There’s no doubt that Lionel Shriver can write.
I enjoyed her clever wit and acerbic humor in The Post Birthday World. I was riveted to the painfully dramatic and timely saga of We Need to Talk About Kevin.
But while I appreciated Shriver’s writerly talent in The New Republic – a part parody, part social satire featuring an attorney who re-creates himself as an investigative journalist – I wasn’t completely sold on the premise or plot of this novel.
The novel takes on mythic proportions when Edgar Kellogg, a disgruntled corporate attorney with a larger than life chip on his shoulder, tosses in his lucrative law career and agrees to a suspect foreign assignment in which he will replace the enigmatic but hugely popular journalist Barrington Saddler who has mysteriously disappeared. Edgar finds himself in a (fictional) Portugese backwater, awash with other journalists trying to make a name for themselves, but mostly living the high life and seeking excitement wherever they can find it. He gets quickly caught up in the spirit of the adventure as he investigates the turn of events surrounding Saddler’s disappearance and how it’s related to the terrorist activities of the so-called Sons of Barba.
The New Republic was written in 1998 (but published in 2012), and so the satiric, almost playful portrait of a terrorist culture seems almost unseemly in light of 21st century events. Shriver’s coverage of current events, i.e., the topic of school shootings in We Need to Talk About Kevin, was highly personal but thoughtfully and carefully scripted. What interested me most in The New Republic was Edgar Kellogg himself. Ostracized as a child because of his weight, Edgar’s one goal has been social popularity.
Edgar had verified in childhood what the New Testament only hints at…Edgar’s personal Apocrypha: that people will exonerate sadists, braggarts, liars, and even slack-jawed morons before they’ll pardon eyesores. If you’re attractive, people need a reason to dislike you; if you’re ugly, people need a reason to like you. They don’t usually find one. In his tubby school days, Edgar had learned the hard way that every vulgar slob on the block was an aesthete.
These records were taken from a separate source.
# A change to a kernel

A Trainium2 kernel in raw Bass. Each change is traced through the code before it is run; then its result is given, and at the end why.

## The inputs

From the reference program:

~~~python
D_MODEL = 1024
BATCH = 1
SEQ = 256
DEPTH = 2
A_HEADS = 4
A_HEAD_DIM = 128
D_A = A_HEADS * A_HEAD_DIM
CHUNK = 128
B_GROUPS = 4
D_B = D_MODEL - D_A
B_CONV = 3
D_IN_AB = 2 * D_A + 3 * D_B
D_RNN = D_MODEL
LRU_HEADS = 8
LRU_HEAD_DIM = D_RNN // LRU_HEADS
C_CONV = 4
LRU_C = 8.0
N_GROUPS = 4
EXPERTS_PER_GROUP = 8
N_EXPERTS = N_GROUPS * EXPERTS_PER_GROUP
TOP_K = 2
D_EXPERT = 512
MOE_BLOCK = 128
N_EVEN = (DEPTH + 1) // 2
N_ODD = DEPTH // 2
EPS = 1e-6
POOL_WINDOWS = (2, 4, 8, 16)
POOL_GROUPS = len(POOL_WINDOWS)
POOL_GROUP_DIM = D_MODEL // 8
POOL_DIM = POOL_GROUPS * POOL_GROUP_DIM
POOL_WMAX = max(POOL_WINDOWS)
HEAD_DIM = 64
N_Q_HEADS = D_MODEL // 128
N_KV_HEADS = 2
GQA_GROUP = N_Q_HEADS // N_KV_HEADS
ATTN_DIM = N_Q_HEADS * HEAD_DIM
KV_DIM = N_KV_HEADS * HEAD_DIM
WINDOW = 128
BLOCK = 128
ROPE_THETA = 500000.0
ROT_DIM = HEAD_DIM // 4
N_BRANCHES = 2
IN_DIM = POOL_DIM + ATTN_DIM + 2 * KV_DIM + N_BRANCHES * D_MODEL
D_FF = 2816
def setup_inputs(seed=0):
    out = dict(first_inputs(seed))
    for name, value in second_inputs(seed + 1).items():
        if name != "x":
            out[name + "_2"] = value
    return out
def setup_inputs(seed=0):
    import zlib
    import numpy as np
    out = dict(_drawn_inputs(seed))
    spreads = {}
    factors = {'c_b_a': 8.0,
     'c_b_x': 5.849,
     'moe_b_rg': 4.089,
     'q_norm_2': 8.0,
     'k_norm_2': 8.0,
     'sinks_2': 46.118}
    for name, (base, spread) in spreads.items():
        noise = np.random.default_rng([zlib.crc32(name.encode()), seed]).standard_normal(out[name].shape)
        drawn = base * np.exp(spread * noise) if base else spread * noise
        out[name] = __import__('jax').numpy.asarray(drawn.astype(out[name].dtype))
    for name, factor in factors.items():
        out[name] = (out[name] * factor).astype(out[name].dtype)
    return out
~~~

So, Edgar has attached himself to popular people throughout his life, becoming the perennial sidekick for the “rich and famous” among the cliques that threaten to ignore him. And he’s madder than hell about that. But now, finally slim but still smarting from years of rejection, Edgar has the opportunity to literally replace the “absentee paragon,” Barrington Saddler, about whom “no one from New York to Cinziero can stop talking for more than ten minutes using a stopwatch.” As he channels Saddler’s persona, he is forced to reevaluate his desires for promotion from sidekick to leader.
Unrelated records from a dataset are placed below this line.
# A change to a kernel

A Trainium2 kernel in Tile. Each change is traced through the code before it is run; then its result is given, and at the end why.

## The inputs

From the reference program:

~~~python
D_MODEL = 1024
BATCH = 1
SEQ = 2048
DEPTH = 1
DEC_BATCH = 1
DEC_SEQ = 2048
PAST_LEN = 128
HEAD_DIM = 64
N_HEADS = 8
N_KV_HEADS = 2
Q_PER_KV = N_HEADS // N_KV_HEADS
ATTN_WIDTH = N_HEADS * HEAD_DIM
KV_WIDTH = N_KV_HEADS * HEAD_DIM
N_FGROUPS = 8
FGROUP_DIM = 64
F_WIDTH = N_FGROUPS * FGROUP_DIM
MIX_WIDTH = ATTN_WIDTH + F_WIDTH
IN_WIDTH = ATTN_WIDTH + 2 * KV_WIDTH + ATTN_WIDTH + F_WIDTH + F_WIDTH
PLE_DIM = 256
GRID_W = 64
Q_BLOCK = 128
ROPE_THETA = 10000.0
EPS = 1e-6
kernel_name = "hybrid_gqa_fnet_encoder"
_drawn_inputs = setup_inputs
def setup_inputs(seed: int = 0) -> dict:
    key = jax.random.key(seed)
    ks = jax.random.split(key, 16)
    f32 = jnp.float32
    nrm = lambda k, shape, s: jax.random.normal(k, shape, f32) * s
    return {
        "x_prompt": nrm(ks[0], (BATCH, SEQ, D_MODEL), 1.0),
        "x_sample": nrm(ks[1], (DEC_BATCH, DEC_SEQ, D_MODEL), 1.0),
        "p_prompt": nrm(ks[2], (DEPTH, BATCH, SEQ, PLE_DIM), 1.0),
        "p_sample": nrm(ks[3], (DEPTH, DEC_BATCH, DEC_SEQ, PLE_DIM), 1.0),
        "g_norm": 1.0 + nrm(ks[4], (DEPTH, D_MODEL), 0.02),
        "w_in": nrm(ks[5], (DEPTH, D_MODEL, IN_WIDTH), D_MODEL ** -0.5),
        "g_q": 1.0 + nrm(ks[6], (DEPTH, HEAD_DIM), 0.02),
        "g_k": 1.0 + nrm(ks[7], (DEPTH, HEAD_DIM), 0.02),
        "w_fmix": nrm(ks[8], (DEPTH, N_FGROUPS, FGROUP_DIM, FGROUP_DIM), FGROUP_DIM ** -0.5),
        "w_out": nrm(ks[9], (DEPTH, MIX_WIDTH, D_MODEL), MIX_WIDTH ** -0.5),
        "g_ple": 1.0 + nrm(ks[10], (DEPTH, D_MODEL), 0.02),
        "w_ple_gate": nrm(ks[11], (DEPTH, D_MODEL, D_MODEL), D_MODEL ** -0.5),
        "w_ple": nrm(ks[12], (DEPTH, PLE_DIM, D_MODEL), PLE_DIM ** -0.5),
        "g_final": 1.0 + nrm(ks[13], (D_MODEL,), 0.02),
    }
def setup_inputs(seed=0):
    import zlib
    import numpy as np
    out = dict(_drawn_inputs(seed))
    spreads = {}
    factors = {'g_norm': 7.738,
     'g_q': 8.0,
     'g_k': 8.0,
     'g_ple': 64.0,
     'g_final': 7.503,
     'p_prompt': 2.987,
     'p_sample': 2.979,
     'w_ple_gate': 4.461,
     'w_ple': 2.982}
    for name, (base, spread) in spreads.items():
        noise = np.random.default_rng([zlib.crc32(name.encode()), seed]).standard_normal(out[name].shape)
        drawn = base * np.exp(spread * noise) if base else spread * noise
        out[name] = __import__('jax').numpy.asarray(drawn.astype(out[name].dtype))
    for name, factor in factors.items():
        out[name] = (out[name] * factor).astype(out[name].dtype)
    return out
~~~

And how does that work out for him? What’s better – to be the admired or the admirer?
Shriver takes the reader on a long and meandering path before Edgar comes to this final conclusion.
Edgar considered his life long position of second-in-command. Sure, constitutionally Edgar was a sidekick. But there was nothing disgraceful about lieutenancy should your captain be splendid. … As Edgar reviewed the short list of his idols…he concluded that in every case he himself may have got the better end of the deal. It was probably more interesting to adore than be adored, more transporting, more engrossing, and in any event much less creepy. What the hell, given a choice, Edgar might rather revere a hero than be one.
The New Republic is an interesting look at two very large personalities and invites the reader to consider what it is that make people popular. It’s exploration of international terrorism was less successful for this reader, but some with a more political bent might find it of keener interest.
Thanks to TLC Tours for the opportunity to read this book.